The Beatles let us know that we all “get by with a little help from our friends.” Those nine words from the Awesome Foursome capture the essence of the American municipal bond market. Some new developments, however, could redefine how friends help state and local governments get by in the muni market.

Like all markets, the municipal bond market is about buyers and sellers. The sellers are cities, counties, schools and other public entities that need to borrow money to build roads, bridges, hospitals and other major projects. The buyers are wealthy individuals, property-casualty insurance companies, mutual funds and others who like muni bonds for their secure, tax-free income. In concept, this market is simple and predictable.

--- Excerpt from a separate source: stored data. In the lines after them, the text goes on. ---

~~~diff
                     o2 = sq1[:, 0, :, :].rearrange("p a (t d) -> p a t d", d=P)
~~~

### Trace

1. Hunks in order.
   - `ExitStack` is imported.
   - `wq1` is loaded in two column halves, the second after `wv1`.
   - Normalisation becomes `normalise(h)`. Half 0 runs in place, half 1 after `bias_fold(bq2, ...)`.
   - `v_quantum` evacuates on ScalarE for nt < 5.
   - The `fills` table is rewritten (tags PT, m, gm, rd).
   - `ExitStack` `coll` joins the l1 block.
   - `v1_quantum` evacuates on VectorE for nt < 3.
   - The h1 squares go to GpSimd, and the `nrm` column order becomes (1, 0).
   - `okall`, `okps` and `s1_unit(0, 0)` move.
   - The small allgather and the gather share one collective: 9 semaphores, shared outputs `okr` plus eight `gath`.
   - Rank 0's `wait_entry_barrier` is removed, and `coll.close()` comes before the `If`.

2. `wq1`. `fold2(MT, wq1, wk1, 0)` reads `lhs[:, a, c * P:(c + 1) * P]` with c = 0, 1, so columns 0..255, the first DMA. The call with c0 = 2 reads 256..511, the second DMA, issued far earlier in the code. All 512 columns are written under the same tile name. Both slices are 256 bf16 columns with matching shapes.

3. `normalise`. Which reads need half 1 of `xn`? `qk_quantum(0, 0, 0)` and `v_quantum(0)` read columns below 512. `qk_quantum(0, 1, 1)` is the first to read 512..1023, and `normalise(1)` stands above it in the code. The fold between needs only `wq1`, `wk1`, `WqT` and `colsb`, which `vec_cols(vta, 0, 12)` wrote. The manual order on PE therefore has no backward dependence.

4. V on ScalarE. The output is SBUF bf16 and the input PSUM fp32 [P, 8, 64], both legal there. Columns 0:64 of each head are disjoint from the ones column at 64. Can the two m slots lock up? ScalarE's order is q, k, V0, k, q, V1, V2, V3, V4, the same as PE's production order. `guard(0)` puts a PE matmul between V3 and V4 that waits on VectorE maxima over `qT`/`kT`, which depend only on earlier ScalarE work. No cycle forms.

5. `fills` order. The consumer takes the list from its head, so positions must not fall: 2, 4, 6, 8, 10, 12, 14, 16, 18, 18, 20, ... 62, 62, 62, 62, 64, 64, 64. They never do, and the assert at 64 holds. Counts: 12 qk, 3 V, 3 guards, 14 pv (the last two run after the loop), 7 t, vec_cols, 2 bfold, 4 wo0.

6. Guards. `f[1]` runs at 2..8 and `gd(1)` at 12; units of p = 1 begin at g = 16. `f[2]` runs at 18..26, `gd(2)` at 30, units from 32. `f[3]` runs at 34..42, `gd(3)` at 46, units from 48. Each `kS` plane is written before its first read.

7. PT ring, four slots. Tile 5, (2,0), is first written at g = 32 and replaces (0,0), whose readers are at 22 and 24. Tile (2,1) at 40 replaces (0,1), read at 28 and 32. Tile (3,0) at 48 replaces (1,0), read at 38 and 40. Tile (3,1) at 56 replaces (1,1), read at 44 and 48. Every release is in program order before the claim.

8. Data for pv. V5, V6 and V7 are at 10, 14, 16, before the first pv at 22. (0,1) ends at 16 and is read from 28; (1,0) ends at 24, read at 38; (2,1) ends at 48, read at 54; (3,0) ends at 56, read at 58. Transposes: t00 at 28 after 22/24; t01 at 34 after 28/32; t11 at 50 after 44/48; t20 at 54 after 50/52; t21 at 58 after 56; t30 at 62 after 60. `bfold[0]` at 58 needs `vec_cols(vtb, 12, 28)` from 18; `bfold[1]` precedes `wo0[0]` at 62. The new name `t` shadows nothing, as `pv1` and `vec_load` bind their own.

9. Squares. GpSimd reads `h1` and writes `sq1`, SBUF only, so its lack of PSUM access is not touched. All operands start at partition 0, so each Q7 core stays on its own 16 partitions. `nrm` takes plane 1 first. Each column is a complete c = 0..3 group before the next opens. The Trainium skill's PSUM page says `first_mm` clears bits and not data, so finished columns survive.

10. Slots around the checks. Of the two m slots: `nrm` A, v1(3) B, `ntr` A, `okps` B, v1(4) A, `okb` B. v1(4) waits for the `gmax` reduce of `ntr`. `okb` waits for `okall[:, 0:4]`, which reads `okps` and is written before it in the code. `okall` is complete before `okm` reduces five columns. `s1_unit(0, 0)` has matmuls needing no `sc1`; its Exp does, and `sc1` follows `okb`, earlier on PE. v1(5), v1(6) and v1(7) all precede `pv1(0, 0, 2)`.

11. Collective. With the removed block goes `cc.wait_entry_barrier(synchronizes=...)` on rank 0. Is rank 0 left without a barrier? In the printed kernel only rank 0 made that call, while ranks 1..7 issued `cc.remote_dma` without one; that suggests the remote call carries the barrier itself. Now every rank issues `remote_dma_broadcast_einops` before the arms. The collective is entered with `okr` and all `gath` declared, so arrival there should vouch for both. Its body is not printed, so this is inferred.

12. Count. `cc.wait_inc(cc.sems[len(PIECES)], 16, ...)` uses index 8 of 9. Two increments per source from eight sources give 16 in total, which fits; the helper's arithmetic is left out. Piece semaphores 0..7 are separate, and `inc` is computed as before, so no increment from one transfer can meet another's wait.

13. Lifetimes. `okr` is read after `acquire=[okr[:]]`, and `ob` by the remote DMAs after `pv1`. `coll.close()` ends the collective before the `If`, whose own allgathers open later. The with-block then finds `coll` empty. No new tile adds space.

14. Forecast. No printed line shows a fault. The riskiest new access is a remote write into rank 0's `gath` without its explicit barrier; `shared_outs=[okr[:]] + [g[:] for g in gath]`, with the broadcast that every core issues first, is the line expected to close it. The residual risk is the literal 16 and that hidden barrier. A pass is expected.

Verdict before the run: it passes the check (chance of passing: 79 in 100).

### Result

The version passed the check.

Except that it’s not. There are about a million bonds in the market. These bonds are sold by tens of thousands of governments and are backed by hundreds of different revenue streams. There is no central exchange where a buyer can go to find just the right bond. Different states apply different tax rules to the interest investors earn for holding muni bonds. For these and many other reasons, buyers and sellers work hard to find each other and even harder to agree on fair prices.

Fortunately, there are intermediaries—friends, if you will—who can help. Underwriters and financial advisers tell issuers how to design bonds that will appeal to just the right type of investors.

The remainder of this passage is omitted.